1.      Ketidaksepahaman antara ayah dan ibu, terhadap kontinuitas program. Karena pada tahap awal pembelajaran, hampir dipastikan muncul, penolakan atau emosi negatif. seperti menangis, marah, menjerit, tidak mau duduk, keluar dari kursi (tidak mau duduk). untuk anak yang masih berusaia kurang lebih 2-3 tahun, “dikhawatirkan”, akan muncul “trauma”. Meskipun biasanya setelah beberapa kali pertemuan, biasanya anak cukup tenang dan mampu mengikuti instruksi dengan cukup baik.

2.      Untuk konsistensi sikap atau perilaku, bila anak sedang marah atau menangis, biasanya ada anggota keluarga yang lain yang berusaha menenangkan anak dengan memberikan apa yang disukainya. Sehingga anak akan berusaha mencari orang yang akan memberikan sesuatu yang disukainya, sebagai “pelarian”.  

3.      Memang belum ada penelitian yang valid, namun orang tua yang masih tinggal dengan mertua atau selain keluarga inti, maka perbaikan anak perilaku, agak lambat. Kesulitan untuk memberikan aturan tunggal, biasanya membuat anak justru menjadi labil emsoinya.

4.      Masalah pembiayaan, menjadi kendala yang muncul bagi anak yang perlu mendapatkan tata-laksana secara holistik (menyeluruh). Karena ideal lamanya terapi bagi terapi perilaku adalah 8 jam sehari.

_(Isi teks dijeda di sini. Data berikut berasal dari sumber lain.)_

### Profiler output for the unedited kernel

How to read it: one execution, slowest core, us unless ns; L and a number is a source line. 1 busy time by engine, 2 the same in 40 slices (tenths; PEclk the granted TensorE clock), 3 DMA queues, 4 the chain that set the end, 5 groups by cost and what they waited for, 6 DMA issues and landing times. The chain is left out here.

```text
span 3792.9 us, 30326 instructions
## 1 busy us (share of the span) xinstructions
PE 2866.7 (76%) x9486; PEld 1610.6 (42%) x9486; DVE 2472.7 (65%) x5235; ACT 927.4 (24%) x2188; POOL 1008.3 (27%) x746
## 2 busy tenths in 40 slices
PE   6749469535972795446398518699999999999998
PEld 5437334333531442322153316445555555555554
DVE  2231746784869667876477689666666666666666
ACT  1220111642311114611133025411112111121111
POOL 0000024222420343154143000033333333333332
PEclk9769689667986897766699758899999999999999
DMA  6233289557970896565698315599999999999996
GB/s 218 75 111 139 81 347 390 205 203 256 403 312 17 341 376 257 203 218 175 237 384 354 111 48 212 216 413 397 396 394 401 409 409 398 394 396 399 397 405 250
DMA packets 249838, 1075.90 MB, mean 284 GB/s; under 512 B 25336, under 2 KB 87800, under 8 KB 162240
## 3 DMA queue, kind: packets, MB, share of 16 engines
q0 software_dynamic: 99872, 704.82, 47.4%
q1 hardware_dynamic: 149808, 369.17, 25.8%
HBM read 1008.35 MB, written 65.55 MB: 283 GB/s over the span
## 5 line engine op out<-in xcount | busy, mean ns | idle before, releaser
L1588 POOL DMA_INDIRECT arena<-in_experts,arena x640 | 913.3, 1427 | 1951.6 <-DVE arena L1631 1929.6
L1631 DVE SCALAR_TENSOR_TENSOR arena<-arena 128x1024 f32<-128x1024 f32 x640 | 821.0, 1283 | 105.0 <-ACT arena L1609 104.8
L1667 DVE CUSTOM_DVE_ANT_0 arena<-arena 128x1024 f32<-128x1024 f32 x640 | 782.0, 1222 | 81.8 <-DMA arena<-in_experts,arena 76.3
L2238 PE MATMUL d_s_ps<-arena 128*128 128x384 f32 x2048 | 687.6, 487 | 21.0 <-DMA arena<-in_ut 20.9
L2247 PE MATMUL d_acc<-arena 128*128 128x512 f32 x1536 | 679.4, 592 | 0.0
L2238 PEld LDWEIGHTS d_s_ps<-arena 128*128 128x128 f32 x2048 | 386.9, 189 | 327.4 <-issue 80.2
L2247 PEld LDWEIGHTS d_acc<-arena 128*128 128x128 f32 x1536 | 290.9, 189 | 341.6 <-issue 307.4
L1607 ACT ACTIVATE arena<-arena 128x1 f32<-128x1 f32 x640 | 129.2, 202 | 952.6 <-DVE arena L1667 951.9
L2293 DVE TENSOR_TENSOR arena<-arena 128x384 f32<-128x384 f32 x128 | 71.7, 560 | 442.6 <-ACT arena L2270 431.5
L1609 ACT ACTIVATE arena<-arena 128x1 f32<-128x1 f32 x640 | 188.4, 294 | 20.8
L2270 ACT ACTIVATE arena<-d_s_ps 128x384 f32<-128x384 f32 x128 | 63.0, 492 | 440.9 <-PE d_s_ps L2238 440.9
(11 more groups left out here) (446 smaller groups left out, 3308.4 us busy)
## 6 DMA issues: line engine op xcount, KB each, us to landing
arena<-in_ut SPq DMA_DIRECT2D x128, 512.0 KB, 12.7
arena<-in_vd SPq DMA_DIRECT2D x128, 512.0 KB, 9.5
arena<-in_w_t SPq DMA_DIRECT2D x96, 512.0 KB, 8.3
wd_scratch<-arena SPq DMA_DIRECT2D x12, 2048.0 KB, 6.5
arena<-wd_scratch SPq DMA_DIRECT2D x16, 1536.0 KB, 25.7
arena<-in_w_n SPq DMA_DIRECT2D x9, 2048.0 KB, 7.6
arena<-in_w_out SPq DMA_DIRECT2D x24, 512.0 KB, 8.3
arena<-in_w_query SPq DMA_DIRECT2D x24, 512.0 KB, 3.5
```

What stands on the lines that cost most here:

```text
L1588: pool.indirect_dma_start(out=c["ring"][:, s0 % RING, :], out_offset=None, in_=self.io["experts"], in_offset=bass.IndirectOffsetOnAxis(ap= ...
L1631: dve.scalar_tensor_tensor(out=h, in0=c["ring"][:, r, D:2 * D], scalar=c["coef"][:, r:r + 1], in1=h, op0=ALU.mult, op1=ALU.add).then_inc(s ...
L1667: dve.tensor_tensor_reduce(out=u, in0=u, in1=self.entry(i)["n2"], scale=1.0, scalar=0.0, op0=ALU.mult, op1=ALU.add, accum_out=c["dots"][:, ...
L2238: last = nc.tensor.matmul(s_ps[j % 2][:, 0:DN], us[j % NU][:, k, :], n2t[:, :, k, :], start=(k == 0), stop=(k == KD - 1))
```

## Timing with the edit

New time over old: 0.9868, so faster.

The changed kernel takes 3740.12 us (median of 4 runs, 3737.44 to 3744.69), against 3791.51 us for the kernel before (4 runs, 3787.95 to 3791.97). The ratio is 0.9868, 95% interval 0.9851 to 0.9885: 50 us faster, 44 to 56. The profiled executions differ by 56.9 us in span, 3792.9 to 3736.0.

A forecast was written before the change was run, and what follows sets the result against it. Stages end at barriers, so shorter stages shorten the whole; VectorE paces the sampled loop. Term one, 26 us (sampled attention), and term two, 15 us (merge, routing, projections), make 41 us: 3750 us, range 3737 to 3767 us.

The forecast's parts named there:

5.      Bagi anak berkebutuhan khusus yang sudah verbal, biasanya pola bahasa dan bicara anak, tampak kaku dan belum memiliki intonasi. Sehingga untuk menyanyikan sebuah lagu belum terdengar dinamikanya. Dalam berbicara biasanya masih bersifat satu arah, dalam menjawab masih cenderung monoton  dan belum mau bertanya atau berkata secara spontan.

 

Beberapa kendala diatas, memang sangat mungkin muncul, karena anak biasanya kurang mau untuk melaksanakan instruksi yang diberikan secara mandiri. Bila diberikan bantuan biasanya, anak masih sering mengharapkannya. Sehingga bila diminta menyelesaikan, akan timbul emosi negatif. Disinilah mulai diberlakukan terapi perilaku, dimana anak harus menuruti instruksi yang diberikan, namun bila sudah mampu melaksnakan, akan diberikan rewards atau hadiah. Bila menolak akan mendapatkan rewards negatif.

Setelah anak mampu mengerjakan dan patuh dengan satu orang, bisa dilanjutkan dengan membiasakan anak menerima perintah dari orang lain (selain terapist). hal ini bertujuan agar anak tidak hanya patuh dan mau melaksakan instruksi dari orang tertentu saja.